Hinter diesem Mediengespenst verbergen sich nach Auffassung von Rashwan in Wahrheit verschiedene Kräfte, deren Zusammenhang nur ideologischer Natur sei. Die erste Ebene dieser Kräfte sei die Organisation Qaedat al-Jihad, deren Existenz erstmals im April 2002 enthüllt wurde und die offensichtlich die Nachfolgerin der 1998 gebildeten »Weltweiten Islamischen Front für den Jihad gegen Juden und Kreuzritter« sei. Diese Organisation ist vermutlich verantwortlich für die Bombenanschläge auf die USA-Botschaften in Kenia und Tansania. Die Front, die über eine klare Hierarchie und ein verbindliches Programm verfüge, habe ihre Mitgliedschaft in Afghanistan, Pakistan, Teilen Zentralasiens, Indien, der Arabischen Halbinsel und Ostafrika konzentriert. Die zweite Ebene, so der ägyptische Islamismus-Experte weiter, sei jenes diffuse Al-Qaida-Netzwerk, unter das die verschiedensten islamistische Kräfte subsumiert würden, die für den Jihad (den »heiligen Krieg«) einträten. Diese Kräfte haben an verschiedenen Ecken der Welt insbesondere israelische und US-amerikanische Ziele angegriffen. Irgendwelche Belege für organisatorische Verbindungen dieser Gruppen zu Qaedat al-Jihad gebe es jedoch nicht, und bin Laden kann deshalb keineswegs als Planer und Auftraggeber aller antiwestlichen Operationen islamistischer Terroristen bezeichnet werden.

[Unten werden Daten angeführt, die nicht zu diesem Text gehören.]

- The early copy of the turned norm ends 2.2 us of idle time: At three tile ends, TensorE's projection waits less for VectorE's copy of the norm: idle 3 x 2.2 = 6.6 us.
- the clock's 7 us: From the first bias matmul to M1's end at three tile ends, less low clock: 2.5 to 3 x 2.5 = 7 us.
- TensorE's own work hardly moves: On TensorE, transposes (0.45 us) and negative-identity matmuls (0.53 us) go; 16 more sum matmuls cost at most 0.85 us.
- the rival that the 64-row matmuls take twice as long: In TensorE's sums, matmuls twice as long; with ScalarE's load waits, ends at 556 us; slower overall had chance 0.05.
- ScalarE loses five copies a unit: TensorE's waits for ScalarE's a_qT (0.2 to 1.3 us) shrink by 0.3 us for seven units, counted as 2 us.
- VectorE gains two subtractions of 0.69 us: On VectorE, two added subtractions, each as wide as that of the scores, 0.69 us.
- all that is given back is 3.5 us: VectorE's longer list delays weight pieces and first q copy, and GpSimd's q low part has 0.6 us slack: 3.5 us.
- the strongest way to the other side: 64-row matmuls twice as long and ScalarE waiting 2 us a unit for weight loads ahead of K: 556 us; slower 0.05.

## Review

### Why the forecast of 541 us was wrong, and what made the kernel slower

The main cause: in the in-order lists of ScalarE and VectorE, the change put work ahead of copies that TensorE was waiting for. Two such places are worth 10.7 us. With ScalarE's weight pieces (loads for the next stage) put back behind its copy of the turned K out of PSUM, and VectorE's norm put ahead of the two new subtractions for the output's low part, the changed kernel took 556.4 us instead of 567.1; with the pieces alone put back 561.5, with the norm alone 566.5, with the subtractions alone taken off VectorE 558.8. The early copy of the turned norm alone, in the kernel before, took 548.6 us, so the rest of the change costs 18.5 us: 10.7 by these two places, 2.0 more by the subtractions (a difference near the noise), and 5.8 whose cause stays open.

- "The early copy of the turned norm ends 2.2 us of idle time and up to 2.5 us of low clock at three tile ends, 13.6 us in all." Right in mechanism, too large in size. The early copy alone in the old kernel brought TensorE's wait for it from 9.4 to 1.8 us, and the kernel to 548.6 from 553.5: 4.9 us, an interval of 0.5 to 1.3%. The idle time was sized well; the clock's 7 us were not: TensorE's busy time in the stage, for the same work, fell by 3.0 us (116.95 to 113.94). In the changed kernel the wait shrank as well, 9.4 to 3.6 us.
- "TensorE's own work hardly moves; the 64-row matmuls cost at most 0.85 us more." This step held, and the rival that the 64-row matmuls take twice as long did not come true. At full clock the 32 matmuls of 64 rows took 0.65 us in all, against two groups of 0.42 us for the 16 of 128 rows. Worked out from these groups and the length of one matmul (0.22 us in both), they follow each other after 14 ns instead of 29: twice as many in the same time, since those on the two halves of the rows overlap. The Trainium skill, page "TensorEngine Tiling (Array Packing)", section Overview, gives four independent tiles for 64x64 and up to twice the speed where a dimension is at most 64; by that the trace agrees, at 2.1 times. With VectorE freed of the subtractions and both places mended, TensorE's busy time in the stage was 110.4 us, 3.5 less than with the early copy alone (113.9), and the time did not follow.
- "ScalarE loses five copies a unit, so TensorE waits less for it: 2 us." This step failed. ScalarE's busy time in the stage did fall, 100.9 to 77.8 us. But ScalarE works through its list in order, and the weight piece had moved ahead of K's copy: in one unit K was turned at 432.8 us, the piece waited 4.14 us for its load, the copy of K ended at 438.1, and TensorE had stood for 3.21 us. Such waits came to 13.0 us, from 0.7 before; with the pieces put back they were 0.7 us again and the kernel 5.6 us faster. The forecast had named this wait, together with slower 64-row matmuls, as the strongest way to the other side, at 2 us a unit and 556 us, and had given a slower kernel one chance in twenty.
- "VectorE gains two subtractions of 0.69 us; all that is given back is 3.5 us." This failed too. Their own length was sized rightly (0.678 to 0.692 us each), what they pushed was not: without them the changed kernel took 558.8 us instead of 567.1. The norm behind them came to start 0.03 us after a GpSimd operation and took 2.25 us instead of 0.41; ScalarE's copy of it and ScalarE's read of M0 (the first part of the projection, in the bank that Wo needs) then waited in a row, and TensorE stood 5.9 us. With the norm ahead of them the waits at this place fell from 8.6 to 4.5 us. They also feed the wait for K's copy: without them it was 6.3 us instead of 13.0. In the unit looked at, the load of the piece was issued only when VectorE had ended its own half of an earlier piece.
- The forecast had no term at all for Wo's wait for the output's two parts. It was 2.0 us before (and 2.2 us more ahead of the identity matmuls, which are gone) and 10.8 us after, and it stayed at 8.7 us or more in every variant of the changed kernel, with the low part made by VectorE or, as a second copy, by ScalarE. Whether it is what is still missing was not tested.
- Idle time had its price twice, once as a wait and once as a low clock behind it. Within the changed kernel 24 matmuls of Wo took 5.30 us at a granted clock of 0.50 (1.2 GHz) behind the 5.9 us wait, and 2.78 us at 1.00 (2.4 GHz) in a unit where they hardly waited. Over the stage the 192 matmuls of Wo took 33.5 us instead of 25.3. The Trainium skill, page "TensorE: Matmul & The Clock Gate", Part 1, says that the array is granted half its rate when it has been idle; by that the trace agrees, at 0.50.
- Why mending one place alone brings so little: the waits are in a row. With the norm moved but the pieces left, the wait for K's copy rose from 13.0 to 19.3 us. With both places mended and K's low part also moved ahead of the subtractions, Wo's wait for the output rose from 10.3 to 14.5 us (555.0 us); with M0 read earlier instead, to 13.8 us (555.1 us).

Diaa Rashwan ist – wie auch saudische und US-amerikanische Experten – der Ansicht, dass mit größter Wahrscheinlichkeit Qaedat al-Jihad die Urheberin des jüngsten Terroranschlags in Saudi-Arabien sei. Für den in Marokko jedoch gelte das durchaus nicht. Der Anschlag in Casablanca wurde ausschließlich von Marokkanern durchgeführt. Diese gehörten einer lokalen Islamistengruppe namens Gerader Weg an. Ihre Methode und ihr Ziel rechtfertigen nach der herkömmlichen Lesart, sie unter den Begriff Al Qaida einzuordnen. Es sei jedoch sehr unwahrscheinlich, dass sie irgendwelche organisatorischen Verbindungen zu bin Ladens Organisation habe.

Vielmehr zeige die Tatsache, dass die marokkanischen Behörden im Vorjahr drei Saudis wegen eines geplanten Anschlages in der Straße von Gibraltar verhafteten, dass auch Qaedat al-Jihad eigene Militante nach Marokko schicken musste, weil sie über keine Kontakte zu einheimischen islamistischen Terroristen verfügte, die die geplante Operation hätten durchführen können. Darüber hinaus hätten Experten festgestellt, dass die in Casablanca verwendeten Sprengkörper von einer derart primitiven Bauart waren, dass auch von daher eine Beteiligung von bin Ladens Netzwerk ausgeschlossen werden könne.

Diaa Rashwan kommt auf dieser Grundlage zu einer ähnlichen Einschätzung wie der syrische Präsident Assad. Während sich dieser allerdings aus leicht erkennbaren realpolitischen Erwägungen weigert, die Anschläge mit dem Überfall der USA auf Irak in Zusammenhang zu bringen, stellt der ägyptische Experte gerade diese Verbindung her. Bezeichnenderweise habe der Anschlag in Casablanca auch spanischen Interessen gegolten, und Spanien war schließlich einer der eifrigsten Unterstützer des USA-Überfalls auf Irak.